### What you need to do
For each line below that holds "silu", return the line as it stands.

(Stored items)
+---+
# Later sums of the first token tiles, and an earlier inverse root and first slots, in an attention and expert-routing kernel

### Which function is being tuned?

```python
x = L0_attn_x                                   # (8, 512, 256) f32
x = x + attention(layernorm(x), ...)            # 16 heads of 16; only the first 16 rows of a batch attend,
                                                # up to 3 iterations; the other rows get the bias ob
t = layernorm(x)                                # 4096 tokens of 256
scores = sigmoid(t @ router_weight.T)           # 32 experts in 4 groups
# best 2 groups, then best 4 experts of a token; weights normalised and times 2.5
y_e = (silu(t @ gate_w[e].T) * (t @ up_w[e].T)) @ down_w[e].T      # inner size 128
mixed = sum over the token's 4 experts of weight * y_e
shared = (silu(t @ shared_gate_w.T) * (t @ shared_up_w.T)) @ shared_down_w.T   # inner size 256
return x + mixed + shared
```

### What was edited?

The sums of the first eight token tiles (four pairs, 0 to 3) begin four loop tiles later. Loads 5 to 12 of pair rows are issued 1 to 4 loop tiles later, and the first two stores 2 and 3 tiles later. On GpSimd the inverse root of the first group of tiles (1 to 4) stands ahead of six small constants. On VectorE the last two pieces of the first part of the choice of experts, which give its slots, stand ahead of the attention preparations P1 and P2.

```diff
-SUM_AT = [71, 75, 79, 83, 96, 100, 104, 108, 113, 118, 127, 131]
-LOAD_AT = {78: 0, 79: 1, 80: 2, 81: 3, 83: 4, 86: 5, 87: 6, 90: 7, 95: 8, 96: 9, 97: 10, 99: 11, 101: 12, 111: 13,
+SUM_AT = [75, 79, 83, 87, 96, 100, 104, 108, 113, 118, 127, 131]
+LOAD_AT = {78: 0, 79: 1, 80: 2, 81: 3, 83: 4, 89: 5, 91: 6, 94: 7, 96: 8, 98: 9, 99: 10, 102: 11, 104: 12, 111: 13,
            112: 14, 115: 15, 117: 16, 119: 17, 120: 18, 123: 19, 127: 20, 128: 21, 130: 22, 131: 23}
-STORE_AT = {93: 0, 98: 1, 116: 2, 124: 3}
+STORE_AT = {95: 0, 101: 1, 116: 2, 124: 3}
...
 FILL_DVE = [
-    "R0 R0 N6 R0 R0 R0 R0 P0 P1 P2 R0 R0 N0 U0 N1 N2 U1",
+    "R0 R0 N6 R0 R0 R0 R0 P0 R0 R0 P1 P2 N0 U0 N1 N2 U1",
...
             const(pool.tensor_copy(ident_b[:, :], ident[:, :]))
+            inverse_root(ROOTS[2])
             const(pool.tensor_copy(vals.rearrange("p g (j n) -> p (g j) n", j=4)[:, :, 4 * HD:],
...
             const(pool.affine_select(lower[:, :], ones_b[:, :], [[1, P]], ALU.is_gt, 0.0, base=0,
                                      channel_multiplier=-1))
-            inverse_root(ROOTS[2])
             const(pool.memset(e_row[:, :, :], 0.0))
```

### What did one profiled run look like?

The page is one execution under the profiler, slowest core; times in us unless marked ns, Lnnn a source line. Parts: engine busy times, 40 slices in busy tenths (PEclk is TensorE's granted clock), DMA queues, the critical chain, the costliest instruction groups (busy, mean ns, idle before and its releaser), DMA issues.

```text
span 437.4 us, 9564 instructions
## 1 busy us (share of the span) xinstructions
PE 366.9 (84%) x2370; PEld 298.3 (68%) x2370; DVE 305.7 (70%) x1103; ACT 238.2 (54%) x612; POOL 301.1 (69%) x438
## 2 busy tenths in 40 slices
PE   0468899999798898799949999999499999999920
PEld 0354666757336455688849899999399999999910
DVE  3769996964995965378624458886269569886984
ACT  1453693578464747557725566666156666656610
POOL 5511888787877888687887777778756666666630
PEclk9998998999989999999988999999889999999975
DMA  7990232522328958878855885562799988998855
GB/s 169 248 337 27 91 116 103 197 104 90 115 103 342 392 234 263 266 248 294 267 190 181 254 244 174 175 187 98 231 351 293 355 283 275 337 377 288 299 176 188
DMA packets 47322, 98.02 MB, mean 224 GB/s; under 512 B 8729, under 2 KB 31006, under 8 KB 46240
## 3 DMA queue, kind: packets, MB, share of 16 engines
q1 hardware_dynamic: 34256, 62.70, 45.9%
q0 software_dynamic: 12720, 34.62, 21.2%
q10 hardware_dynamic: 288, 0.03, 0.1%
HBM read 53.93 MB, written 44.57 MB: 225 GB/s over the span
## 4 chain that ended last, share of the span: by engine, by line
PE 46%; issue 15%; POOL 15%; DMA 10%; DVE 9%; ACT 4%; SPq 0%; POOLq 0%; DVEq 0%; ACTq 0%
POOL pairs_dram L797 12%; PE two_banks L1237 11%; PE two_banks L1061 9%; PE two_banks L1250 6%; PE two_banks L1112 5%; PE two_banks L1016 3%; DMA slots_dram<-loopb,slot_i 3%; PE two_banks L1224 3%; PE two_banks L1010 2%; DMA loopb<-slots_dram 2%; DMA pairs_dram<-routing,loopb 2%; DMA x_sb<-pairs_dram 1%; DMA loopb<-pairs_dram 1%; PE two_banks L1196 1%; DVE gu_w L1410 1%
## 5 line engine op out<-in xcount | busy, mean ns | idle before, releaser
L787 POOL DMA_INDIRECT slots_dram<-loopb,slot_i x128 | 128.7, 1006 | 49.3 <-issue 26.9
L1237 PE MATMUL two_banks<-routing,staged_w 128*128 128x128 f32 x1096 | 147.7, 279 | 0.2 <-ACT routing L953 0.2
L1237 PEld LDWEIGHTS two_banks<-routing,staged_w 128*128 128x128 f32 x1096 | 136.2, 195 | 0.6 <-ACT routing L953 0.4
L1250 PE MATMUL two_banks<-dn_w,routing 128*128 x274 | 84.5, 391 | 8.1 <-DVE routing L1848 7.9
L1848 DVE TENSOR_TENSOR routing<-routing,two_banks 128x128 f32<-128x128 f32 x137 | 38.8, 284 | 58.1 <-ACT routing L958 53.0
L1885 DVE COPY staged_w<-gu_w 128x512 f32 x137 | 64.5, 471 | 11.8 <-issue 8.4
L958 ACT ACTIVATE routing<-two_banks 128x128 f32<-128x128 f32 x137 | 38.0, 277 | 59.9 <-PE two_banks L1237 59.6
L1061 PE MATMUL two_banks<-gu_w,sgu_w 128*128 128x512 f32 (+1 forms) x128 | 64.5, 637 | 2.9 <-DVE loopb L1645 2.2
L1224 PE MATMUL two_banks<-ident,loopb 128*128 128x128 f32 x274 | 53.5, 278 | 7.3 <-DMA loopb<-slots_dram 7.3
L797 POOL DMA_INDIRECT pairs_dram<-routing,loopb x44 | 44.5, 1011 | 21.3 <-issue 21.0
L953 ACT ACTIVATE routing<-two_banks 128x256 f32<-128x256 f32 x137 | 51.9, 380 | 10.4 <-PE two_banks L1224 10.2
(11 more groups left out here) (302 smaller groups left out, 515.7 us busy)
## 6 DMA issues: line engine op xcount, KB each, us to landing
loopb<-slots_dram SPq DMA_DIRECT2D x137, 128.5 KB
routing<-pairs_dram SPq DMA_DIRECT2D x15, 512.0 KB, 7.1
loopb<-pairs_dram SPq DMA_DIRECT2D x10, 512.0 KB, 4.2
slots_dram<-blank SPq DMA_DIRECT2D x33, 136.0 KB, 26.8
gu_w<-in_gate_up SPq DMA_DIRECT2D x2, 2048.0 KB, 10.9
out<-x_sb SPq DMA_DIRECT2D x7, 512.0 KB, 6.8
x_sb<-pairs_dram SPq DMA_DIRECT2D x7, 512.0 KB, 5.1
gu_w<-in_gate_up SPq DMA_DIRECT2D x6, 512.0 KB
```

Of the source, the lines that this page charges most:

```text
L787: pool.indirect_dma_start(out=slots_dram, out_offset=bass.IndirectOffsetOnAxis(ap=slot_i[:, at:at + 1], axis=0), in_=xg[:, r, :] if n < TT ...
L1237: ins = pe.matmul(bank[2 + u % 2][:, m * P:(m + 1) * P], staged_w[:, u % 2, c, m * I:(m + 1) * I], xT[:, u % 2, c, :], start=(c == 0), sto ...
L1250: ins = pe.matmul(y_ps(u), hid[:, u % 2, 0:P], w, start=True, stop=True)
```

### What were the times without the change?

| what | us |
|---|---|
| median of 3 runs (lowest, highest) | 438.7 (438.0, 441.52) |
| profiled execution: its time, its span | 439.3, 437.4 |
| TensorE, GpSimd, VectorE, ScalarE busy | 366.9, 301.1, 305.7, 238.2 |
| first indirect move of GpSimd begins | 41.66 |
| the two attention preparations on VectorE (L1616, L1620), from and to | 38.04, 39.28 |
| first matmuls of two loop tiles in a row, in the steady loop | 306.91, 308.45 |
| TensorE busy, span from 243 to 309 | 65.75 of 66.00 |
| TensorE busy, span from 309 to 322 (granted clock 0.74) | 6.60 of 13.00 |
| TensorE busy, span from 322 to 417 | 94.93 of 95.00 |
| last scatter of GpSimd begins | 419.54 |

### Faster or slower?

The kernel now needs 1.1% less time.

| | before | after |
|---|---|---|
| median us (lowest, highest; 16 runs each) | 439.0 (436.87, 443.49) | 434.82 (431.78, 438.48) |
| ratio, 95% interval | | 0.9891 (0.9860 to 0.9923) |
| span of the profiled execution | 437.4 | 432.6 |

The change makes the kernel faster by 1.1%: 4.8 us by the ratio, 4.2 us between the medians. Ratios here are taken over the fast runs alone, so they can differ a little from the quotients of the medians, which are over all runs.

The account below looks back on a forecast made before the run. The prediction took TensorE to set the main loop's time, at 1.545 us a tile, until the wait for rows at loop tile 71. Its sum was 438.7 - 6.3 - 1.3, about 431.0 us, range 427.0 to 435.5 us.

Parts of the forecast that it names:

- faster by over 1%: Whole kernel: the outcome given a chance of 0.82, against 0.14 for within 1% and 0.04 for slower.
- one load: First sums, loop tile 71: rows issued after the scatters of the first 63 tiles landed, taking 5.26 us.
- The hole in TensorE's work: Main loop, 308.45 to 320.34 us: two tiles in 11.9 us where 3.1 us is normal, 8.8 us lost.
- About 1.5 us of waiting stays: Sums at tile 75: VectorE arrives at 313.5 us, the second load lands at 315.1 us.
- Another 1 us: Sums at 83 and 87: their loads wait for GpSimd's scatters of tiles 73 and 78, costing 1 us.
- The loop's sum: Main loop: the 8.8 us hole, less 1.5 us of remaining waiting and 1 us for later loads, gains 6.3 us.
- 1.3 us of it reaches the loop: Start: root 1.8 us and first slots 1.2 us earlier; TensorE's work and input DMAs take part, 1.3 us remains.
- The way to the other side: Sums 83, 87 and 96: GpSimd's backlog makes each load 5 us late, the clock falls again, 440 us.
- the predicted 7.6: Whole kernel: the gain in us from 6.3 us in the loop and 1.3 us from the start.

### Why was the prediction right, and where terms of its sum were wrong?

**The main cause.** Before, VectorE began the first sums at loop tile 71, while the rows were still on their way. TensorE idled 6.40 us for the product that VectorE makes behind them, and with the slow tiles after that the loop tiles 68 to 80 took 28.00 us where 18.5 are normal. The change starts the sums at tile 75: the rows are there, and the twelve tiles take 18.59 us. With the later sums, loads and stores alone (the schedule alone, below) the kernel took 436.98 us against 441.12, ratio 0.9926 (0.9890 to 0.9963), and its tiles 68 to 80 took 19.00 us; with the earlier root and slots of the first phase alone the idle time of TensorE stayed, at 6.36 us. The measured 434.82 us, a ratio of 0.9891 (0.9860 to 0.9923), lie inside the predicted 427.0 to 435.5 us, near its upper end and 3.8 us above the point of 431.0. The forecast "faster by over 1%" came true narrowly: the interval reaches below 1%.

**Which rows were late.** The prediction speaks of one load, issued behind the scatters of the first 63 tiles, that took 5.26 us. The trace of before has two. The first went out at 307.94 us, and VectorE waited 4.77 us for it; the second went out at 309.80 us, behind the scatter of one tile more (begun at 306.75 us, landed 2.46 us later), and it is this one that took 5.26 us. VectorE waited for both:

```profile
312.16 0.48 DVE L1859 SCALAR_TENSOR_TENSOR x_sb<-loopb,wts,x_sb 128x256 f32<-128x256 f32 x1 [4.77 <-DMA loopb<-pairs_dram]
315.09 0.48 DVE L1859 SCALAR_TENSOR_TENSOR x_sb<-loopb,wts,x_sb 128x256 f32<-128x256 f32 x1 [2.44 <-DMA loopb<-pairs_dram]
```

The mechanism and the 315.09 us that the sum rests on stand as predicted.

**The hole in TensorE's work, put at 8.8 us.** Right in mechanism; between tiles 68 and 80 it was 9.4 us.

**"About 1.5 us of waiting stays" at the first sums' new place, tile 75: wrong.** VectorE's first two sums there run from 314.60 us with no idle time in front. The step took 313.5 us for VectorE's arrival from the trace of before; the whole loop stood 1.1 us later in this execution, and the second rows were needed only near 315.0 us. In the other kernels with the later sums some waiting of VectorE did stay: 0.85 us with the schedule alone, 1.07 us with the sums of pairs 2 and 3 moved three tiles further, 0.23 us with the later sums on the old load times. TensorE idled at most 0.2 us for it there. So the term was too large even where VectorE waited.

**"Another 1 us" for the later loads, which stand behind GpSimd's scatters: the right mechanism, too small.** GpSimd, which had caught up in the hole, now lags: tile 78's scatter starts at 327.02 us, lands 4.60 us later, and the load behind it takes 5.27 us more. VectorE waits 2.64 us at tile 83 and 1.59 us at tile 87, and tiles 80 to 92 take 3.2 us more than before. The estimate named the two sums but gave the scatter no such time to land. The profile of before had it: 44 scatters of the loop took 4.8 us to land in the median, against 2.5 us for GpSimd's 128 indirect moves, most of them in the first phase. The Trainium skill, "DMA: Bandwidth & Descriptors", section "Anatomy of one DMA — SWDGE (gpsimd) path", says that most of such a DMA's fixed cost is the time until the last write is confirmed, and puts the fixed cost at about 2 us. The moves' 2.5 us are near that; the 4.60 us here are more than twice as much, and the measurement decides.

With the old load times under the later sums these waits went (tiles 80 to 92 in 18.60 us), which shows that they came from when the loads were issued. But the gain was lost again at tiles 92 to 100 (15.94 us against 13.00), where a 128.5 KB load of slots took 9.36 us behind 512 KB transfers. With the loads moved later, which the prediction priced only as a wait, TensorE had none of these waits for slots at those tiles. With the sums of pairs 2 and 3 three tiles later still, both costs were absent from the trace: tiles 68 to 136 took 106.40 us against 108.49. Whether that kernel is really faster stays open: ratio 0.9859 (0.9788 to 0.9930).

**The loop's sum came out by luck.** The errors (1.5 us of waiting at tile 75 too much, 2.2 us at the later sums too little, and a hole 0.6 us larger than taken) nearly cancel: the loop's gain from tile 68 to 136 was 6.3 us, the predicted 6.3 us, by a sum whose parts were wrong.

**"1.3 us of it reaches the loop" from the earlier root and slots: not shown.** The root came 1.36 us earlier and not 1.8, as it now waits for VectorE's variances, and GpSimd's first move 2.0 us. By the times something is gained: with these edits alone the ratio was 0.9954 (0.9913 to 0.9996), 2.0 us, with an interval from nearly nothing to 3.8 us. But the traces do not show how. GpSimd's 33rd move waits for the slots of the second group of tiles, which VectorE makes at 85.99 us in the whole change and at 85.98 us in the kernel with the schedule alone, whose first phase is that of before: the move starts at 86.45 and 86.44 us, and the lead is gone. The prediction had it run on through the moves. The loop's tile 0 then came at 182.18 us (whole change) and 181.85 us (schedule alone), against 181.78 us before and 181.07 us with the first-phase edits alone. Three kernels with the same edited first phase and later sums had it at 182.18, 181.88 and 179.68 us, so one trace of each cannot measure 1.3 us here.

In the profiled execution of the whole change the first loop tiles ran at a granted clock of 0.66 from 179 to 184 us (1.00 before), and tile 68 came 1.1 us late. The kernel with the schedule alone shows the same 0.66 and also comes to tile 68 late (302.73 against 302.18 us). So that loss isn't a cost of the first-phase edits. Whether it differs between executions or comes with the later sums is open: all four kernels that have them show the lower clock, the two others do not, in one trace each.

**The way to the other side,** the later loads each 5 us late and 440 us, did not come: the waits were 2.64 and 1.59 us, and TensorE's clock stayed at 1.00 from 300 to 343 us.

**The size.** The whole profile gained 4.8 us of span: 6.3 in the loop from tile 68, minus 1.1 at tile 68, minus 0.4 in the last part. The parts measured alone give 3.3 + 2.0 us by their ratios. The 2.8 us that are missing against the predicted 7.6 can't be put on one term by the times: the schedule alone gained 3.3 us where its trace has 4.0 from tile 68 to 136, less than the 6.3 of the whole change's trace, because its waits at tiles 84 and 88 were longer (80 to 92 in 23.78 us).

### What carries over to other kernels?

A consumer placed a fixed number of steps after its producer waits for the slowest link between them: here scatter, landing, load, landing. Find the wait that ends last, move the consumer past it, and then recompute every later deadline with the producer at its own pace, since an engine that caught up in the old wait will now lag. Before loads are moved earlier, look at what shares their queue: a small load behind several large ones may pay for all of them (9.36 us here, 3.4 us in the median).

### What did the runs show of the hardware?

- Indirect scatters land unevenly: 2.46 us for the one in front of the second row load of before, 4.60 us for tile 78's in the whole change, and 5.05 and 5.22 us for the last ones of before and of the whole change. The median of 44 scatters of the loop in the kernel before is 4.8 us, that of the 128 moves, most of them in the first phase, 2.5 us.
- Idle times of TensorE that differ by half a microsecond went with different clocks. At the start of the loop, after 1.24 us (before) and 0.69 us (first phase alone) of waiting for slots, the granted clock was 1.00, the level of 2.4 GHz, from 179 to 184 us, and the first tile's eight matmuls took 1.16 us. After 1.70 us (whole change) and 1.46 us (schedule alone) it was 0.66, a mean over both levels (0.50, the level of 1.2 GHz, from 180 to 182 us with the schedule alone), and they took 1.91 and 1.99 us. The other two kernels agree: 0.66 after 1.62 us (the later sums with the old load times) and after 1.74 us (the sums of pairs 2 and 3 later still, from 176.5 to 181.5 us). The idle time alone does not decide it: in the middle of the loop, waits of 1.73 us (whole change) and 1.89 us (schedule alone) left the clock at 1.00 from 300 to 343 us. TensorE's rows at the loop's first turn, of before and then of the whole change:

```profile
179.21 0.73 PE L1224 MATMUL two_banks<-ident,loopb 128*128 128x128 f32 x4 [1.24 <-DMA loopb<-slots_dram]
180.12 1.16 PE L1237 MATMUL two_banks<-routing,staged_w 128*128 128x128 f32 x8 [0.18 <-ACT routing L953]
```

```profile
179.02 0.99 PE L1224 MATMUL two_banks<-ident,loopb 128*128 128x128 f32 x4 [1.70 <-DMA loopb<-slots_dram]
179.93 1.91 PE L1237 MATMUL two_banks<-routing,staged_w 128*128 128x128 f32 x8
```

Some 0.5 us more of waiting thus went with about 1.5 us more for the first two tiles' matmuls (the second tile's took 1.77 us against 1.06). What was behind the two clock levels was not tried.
+---+
### Solution to this task
y_e = (silu(t @ gate_w[e].T) * (t @ up_w[e].T)) @ down_w[e].T      # inner size 128
shared = (silu(t @ shared_gate_w.T) * (t @ shared_up_w.T)) @ shared_down_w.T   # inner size 256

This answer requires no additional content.